Giovanna Pellicanò ha accolto con vero e proprio entusiasmo la notizia dell’iscrizione di Mimmo Zappia nell’elenco delle vittime innocenti di ‘ndrangheta.

“Una bellissima notizia per tutti noi ma soprattutto per la signora Concetta – ha spiegato -. Siamo sempre stati consapevoli, in tutti questi anni, che Domenico era un gran bravo ragazzo e che sua madre privata del suo unico figlio, aveva subito una perdita gravissima. Io ero ancora una ragazzina quando lo uccisero e ricordo ancora quel periodo terribile di faide, di regolamenti di conti, ma non riuscivamo, allora, a capire l’importanza di questi accadimenti, pensavamo che fossero cose lontane dalle persone normali, che si uccidessero tra mafiosi”.

“La morte di Mimmo, invece, servì ad aprirci gli occhi, a farci capire come l’indifferenza davanti al fenomeno mafioso ci renda tutti un po’ colpevoli e di come la violenza possa improvvisamente colpire anche gli innocenti. E con il nostro parroco, don Pasquale Zito, per la prima volta iniziammo a parlare di quanto male possa fare la mafia alla nostra società e di come tutti quanti potevamo essere delle potenziali vittime. Durante l’incontro con don Ennio Stamile, dopo tanti anni, ho sentito Concetta parlare della morte di suo figlio. Credo che ora riuscirà a rivedere la sua storia e affermare a testa alta che il suo Mimmo era un bravo ragazzo”.

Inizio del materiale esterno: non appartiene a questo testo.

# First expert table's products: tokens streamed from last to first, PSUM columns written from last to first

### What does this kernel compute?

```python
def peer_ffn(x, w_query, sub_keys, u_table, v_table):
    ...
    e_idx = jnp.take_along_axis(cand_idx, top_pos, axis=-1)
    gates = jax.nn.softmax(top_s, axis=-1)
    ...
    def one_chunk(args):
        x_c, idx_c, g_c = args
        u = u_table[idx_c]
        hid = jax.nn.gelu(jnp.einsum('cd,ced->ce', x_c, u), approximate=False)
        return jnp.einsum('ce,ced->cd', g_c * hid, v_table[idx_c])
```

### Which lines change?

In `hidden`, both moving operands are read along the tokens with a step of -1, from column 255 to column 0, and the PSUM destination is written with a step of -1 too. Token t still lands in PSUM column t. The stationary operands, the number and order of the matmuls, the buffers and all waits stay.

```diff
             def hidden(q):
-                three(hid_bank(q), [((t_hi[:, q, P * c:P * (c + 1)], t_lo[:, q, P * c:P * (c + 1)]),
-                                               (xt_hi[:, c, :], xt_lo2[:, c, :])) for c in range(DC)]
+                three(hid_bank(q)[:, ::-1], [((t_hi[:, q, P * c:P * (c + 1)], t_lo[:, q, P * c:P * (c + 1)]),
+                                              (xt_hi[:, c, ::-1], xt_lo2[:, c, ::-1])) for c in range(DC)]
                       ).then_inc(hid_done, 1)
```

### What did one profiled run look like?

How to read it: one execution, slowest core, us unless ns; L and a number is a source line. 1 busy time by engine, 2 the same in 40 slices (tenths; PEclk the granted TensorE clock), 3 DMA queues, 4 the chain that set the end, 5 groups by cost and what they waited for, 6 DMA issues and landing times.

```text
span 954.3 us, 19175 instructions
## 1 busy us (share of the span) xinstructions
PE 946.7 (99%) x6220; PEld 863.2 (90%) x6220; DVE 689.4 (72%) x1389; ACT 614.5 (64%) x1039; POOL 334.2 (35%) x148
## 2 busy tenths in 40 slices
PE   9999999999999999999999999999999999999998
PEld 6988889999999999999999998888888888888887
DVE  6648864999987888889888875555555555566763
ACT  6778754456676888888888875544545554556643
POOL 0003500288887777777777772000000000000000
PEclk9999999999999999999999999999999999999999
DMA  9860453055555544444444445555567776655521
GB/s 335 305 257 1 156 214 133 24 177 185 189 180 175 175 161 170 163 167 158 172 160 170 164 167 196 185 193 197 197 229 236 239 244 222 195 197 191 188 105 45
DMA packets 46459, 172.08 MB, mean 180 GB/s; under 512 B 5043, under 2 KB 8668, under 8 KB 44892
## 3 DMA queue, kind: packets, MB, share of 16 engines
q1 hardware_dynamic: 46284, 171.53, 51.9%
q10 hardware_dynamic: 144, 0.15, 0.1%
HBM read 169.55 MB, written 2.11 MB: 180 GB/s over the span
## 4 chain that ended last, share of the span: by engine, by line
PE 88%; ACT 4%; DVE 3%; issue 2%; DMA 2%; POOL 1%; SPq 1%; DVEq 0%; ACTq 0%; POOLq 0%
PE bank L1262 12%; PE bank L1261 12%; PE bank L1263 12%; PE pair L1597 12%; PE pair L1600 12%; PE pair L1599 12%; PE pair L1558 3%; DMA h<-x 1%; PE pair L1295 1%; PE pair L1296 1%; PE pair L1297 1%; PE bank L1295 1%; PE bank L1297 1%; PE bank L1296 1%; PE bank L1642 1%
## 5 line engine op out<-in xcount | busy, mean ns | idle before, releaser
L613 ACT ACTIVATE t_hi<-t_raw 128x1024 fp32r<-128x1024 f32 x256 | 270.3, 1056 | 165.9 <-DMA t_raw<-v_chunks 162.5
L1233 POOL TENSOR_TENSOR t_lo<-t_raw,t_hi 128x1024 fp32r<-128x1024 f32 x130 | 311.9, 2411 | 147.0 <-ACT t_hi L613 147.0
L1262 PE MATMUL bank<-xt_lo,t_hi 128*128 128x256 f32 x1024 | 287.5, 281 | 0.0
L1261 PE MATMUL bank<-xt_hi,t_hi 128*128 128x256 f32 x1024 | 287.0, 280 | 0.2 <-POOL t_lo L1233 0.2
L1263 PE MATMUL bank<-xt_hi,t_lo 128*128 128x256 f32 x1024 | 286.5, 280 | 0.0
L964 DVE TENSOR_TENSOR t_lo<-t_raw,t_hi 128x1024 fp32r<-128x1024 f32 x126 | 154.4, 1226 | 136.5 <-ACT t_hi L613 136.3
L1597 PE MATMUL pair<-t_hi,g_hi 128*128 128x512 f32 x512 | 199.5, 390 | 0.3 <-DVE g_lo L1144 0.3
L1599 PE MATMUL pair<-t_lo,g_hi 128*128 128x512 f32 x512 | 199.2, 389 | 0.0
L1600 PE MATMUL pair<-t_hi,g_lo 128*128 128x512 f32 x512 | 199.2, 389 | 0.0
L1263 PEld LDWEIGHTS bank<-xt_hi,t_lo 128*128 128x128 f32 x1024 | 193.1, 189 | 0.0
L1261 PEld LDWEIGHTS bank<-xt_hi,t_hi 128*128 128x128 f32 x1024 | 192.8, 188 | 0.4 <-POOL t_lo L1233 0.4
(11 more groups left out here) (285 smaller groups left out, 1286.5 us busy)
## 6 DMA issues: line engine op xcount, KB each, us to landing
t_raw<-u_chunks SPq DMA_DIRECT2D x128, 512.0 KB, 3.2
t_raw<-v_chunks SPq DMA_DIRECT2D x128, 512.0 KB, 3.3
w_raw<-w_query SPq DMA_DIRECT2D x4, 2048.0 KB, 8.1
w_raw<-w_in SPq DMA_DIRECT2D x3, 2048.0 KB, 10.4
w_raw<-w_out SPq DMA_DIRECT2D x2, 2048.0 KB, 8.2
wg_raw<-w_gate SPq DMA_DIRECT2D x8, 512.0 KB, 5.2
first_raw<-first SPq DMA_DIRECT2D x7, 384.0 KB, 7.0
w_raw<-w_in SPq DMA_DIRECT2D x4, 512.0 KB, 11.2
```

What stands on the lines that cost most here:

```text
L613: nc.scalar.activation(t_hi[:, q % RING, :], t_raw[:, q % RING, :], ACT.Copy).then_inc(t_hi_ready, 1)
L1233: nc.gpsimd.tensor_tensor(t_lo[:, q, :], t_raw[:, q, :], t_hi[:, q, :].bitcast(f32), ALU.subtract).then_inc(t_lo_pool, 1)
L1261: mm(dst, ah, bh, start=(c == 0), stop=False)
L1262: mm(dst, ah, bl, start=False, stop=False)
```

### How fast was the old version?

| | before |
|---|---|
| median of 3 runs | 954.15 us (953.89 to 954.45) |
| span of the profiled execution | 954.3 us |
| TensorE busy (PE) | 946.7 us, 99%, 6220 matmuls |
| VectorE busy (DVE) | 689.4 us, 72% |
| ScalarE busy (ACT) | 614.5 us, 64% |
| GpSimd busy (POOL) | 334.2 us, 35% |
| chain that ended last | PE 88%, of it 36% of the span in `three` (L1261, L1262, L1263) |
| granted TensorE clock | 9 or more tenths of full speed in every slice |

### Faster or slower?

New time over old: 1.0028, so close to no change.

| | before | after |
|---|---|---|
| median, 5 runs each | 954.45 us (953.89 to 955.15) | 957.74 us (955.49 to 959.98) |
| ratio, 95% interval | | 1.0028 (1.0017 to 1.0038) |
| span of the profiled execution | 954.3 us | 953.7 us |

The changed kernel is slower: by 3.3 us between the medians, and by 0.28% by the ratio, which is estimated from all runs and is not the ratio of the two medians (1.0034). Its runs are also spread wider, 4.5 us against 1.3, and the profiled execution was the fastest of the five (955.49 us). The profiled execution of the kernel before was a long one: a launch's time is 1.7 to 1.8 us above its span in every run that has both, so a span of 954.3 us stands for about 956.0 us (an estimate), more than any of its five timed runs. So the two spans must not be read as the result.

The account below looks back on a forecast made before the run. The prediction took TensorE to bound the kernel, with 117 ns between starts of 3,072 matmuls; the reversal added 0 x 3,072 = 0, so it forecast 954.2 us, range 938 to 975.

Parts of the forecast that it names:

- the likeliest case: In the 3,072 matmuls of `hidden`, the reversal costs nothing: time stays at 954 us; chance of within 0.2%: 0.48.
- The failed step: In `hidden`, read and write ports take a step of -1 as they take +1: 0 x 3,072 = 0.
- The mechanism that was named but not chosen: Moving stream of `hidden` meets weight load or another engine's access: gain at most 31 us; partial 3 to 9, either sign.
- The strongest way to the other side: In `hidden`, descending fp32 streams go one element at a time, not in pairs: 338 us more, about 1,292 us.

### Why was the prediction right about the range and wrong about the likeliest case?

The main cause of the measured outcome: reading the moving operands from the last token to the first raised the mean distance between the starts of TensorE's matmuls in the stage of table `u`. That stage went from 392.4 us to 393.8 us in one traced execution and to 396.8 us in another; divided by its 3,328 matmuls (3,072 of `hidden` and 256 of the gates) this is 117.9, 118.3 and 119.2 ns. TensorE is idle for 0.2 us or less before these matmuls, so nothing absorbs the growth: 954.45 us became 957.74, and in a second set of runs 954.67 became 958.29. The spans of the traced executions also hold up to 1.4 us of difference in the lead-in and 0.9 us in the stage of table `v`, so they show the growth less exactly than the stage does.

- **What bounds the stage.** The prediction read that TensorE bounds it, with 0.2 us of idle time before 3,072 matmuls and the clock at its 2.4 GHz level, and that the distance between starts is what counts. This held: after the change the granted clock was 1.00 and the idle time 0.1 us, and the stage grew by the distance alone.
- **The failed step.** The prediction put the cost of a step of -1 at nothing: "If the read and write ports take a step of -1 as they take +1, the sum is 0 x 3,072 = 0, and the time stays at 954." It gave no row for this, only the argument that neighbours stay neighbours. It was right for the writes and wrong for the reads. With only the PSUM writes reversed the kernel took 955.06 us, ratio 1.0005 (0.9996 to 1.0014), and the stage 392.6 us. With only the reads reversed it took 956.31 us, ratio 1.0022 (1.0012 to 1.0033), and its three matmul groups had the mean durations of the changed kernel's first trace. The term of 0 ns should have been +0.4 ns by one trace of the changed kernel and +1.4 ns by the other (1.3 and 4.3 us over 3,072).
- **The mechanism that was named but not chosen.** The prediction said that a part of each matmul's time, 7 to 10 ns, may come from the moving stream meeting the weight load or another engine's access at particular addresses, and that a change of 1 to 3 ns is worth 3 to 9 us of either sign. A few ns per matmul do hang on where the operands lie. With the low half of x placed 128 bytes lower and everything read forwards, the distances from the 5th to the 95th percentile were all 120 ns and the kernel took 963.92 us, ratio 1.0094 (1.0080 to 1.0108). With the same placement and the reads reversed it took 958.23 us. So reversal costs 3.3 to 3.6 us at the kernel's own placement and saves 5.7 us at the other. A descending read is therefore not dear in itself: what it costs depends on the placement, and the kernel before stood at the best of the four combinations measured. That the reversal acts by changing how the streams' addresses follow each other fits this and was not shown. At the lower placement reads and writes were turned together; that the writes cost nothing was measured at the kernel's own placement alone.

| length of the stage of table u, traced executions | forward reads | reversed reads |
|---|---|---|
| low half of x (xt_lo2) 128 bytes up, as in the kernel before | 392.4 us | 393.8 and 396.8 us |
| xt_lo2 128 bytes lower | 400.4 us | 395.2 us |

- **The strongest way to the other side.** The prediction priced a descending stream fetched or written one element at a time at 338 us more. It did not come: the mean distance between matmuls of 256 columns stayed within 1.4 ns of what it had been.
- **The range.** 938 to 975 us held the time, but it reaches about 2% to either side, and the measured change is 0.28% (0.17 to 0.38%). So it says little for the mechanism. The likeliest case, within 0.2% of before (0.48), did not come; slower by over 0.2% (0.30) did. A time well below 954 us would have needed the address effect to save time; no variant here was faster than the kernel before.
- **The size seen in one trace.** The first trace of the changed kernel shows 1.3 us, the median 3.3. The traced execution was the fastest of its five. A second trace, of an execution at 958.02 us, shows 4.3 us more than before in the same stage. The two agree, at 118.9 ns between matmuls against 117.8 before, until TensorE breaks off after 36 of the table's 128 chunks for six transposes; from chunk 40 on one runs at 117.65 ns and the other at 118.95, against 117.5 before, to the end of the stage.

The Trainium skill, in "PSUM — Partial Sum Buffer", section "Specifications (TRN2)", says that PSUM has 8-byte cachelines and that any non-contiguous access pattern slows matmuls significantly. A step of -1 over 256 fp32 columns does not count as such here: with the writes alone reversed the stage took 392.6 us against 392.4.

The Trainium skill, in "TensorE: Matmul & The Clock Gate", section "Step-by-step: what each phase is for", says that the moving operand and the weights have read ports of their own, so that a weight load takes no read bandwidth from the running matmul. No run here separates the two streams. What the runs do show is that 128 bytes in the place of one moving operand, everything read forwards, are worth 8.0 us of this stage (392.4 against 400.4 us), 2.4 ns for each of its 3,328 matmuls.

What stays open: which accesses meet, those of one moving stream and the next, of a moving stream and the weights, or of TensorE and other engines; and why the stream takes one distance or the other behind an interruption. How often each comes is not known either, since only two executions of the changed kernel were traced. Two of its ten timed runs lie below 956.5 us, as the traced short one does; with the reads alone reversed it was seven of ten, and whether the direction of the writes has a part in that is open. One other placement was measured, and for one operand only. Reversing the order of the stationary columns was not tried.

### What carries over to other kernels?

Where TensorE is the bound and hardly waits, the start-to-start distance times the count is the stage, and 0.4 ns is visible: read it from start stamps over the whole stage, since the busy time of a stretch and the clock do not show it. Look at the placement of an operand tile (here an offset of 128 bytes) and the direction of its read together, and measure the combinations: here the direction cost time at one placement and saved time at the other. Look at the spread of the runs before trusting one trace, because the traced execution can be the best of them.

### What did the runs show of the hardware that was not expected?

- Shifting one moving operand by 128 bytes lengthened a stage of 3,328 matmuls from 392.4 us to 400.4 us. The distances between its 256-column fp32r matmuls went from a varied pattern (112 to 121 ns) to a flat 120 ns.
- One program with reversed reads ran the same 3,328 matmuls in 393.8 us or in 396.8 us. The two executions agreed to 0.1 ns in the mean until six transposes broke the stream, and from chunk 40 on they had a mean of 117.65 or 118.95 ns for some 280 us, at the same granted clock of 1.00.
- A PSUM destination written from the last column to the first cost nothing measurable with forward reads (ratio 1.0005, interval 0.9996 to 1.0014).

Il sindaco Pellicanò ha già annunciato un evento in cui si parlerà di Mimmo e cercherà di individuare un luogo nel borgo di Staiti, da intitolargli, perché la storia triste del ragazzo ucciso mentre tornava a casa da scuola, resti nella memoria di tutti.

“Questo momento di grande sensibilità collettiva – ha concluso il presidente del Consiglio Leone Campanella – nasce dalla collaborazione concreta di tante persone che hanno ritenuto giusto e doveroso riabilitare l’immagine di questo ragazzo che oltre ad essere un figlio affettuoso, era anche uno studente modello. Non dimentichiamo che vinse molte pagelle d’oro e di certo avrebbe avuto davanti a sé un percorso di studi brillante. È anche grazie a Domenico Nasone, del consiglio nazionale di Libera, se questa storia ha preso la direzione giusta. Ma ciò che più conta è che tante persone, tante energie messe insieme, siano riuscite a rendere possibile ciò che aspettavamo da tempo: restituire verità e giustizia a un ragazzo morto per errore e a una madre devastata dal dolore”.